Aim of the task: Copy out lines with the word "stores" from the material that follows.

Information supplied:
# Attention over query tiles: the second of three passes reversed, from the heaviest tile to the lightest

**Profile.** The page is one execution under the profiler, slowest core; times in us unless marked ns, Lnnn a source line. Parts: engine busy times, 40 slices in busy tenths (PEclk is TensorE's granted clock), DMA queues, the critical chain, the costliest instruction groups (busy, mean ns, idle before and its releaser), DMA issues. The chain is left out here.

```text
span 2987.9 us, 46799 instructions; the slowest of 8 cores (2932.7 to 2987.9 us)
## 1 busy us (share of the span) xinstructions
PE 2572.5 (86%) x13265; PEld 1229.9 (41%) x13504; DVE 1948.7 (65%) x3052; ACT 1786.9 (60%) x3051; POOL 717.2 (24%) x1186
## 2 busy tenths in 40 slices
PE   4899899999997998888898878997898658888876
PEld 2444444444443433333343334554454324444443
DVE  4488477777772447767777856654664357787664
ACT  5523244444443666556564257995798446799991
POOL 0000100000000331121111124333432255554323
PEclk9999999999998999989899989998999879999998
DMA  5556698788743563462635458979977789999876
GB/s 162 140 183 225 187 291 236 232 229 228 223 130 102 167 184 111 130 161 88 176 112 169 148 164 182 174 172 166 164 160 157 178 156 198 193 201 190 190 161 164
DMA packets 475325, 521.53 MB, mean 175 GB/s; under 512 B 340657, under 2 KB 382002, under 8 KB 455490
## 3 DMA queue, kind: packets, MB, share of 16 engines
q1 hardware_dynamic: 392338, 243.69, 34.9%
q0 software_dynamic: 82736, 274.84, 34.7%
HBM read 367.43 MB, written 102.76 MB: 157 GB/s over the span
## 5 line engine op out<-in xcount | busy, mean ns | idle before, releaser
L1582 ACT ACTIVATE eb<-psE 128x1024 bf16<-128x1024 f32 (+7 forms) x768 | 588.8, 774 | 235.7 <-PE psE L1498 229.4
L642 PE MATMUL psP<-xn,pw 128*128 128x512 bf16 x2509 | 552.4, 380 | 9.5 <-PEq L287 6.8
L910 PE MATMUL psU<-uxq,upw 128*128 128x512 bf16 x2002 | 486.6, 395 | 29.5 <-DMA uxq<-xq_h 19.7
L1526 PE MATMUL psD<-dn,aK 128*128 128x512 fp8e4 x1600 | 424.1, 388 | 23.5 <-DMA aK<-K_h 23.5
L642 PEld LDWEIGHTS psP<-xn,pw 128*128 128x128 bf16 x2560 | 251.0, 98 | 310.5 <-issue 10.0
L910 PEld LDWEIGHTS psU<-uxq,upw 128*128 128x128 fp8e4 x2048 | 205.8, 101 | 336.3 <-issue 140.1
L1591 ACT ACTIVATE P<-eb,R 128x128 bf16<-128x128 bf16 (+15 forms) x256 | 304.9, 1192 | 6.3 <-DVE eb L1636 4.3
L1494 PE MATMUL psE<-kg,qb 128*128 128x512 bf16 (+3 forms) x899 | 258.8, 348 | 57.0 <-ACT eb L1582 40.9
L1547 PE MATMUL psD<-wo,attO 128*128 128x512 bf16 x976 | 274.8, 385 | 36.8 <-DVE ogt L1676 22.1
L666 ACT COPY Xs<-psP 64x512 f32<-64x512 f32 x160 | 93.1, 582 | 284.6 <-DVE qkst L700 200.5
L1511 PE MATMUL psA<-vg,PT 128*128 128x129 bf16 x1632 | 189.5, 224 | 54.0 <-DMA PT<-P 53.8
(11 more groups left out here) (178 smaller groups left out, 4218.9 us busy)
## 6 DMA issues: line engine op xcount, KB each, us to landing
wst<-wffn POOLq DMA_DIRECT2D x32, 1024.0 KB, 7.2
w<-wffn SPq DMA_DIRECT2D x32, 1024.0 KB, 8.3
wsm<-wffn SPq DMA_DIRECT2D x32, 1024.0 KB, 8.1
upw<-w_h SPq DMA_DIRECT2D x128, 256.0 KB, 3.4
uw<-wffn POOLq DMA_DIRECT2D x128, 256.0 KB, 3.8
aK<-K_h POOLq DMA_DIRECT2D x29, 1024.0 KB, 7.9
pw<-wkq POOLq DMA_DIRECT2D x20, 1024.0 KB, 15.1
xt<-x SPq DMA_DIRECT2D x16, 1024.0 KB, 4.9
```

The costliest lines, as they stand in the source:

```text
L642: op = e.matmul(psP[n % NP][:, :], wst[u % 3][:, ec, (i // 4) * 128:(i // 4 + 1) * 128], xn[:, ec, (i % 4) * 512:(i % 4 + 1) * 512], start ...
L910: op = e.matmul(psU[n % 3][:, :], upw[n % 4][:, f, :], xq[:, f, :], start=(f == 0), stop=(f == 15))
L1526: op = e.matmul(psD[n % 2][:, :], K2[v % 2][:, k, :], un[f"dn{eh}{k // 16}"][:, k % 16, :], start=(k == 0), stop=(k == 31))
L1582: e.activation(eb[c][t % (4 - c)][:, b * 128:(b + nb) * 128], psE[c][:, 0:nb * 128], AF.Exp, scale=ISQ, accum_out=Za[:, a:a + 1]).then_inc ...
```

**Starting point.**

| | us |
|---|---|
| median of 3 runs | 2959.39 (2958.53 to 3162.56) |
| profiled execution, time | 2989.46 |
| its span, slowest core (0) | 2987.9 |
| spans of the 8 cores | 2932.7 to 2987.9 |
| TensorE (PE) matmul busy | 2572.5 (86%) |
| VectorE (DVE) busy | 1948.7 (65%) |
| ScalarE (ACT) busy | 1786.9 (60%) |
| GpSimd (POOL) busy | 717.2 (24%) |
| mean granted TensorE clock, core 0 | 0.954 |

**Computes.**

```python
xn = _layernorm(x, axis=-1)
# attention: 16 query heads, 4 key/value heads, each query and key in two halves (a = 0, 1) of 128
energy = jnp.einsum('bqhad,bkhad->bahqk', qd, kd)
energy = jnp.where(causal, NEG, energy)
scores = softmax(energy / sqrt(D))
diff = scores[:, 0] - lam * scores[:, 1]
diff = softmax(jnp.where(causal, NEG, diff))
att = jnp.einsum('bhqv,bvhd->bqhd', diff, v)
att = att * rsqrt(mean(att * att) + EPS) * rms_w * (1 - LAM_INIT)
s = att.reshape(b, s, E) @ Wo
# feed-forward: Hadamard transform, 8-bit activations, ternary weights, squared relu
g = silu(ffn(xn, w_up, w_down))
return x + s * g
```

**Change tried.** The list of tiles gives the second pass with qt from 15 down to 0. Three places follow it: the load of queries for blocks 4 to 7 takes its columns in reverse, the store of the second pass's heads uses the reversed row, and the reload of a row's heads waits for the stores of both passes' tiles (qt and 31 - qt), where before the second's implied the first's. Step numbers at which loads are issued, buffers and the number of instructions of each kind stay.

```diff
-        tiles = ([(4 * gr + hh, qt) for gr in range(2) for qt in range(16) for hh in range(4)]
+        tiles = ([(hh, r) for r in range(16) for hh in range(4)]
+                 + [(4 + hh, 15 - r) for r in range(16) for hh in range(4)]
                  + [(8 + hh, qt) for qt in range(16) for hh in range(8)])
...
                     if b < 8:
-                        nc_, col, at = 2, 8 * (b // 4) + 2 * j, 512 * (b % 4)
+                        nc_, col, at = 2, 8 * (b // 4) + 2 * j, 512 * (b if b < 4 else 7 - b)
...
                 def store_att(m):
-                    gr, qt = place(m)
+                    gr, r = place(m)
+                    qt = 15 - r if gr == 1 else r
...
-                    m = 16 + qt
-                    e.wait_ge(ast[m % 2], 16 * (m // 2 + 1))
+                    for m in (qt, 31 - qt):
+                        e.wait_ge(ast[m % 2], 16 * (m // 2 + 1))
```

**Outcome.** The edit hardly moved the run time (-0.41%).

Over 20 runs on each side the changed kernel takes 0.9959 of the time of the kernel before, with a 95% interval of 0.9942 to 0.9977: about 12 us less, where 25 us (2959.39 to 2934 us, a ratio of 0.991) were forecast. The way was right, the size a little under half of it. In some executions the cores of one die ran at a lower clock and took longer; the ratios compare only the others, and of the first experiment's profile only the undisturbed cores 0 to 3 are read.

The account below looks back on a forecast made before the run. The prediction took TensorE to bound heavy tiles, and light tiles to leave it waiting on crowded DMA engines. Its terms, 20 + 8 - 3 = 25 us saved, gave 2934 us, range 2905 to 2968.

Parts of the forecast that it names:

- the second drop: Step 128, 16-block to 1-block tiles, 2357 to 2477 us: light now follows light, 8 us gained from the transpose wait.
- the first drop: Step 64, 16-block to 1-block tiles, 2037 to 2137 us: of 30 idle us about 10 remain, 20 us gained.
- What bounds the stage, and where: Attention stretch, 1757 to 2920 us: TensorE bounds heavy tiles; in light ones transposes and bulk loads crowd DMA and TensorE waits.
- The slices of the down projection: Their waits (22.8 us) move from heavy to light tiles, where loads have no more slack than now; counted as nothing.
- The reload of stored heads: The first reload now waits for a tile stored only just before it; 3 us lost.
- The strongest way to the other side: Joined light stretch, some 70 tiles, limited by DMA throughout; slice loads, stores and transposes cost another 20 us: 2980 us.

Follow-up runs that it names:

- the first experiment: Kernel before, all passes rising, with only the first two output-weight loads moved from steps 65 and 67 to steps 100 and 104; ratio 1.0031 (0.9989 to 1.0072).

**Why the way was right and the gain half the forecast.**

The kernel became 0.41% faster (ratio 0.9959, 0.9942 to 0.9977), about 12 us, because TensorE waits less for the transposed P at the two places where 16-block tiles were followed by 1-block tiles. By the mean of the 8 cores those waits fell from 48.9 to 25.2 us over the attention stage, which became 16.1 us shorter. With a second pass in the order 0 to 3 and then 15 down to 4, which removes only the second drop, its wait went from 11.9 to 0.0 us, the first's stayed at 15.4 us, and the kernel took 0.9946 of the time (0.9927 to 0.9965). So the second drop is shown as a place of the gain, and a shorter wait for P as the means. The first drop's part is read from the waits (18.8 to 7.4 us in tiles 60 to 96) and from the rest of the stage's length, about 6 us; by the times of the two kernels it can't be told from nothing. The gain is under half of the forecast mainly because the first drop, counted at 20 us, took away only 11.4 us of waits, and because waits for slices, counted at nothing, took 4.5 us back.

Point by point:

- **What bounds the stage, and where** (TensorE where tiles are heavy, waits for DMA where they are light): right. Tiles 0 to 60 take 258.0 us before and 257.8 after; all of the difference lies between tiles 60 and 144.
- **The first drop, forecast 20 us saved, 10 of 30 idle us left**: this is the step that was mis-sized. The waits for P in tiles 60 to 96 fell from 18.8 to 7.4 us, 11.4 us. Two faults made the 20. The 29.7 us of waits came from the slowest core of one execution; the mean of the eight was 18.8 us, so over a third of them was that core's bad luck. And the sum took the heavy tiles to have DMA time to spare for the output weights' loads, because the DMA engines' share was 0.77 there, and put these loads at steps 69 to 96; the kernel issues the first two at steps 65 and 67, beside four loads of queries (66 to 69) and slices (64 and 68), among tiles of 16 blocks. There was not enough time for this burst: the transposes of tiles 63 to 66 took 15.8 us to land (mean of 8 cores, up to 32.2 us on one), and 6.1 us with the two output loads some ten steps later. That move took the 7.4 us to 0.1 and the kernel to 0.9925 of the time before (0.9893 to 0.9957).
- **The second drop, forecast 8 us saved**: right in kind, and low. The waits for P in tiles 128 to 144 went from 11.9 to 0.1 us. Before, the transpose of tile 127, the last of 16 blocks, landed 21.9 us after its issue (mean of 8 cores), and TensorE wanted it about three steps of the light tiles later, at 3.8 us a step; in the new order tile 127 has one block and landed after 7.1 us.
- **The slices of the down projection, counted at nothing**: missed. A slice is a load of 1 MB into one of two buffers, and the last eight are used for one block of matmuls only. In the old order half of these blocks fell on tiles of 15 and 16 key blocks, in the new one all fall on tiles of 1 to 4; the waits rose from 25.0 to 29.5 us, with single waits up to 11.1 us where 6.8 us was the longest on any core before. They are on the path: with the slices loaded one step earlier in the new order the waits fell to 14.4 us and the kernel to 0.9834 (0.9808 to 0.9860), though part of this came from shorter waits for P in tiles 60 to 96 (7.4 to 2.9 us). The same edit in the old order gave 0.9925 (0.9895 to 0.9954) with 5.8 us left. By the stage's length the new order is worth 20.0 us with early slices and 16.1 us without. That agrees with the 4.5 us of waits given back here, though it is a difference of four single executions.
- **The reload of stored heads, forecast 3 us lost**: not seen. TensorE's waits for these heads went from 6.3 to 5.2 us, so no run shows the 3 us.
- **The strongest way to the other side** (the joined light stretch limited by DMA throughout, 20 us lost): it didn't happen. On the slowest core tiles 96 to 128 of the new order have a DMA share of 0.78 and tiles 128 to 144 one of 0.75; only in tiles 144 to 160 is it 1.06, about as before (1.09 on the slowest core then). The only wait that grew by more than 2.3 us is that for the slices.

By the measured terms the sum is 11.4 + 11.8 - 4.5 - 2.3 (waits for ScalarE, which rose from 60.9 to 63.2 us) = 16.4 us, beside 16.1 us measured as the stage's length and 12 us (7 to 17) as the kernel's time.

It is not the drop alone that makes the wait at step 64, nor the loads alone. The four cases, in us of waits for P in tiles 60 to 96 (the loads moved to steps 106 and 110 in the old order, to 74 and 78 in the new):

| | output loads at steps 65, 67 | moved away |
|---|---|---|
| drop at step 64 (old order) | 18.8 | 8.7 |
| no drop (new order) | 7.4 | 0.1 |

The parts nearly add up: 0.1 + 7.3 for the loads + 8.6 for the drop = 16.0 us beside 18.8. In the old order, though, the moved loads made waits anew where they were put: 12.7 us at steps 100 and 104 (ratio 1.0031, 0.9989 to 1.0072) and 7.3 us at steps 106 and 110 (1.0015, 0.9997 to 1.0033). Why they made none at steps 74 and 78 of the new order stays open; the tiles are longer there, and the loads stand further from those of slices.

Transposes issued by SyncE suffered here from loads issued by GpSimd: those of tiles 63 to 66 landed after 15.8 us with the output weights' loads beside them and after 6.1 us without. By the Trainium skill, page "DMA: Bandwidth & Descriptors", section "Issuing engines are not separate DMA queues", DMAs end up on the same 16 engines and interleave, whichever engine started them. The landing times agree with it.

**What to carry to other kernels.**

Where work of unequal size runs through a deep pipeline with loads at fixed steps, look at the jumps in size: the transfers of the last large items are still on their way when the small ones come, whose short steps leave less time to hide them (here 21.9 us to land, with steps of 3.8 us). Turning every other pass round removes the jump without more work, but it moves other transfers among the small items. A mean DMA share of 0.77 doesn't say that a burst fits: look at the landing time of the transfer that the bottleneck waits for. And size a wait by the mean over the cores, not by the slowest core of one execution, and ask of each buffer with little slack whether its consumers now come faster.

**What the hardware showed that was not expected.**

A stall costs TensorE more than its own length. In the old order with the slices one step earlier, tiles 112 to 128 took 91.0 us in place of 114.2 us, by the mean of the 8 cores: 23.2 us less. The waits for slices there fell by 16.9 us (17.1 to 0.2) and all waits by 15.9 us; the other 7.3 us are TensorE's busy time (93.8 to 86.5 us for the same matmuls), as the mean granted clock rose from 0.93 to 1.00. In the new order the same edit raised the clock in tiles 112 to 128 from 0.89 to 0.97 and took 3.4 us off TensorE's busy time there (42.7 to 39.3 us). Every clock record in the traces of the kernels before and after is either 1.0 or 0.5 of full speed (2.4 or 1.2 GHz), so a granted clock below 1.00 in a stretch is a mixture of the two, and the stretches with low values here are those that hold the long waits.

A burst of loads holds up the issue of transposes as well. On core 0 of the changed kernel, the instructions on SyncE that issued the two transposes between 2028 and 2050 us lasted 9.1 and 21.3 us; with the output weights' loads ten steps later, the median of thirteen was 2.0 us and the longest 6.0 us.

Task output:
**Change tried.** The list of tiles gives the second pass with qt from 15 down to 0. Three places follow it: the load of queries for blocks 4 to 7 takes its columns in reverse, the store of the second pass's heads uses the reversed row, and the reload of a row's heads waits for the stores of both passes' tiles (qt and 31 - qt), where before the second's implied the first's. Step numbers at which loads are issued, buffers and the number of instructions of each kind stay.
- The strongest way to the other side: Joined light stretch, some 70 tiles, limited by DMA throughout; slice loads, stores and transposes cost another 20 us: 2980 us.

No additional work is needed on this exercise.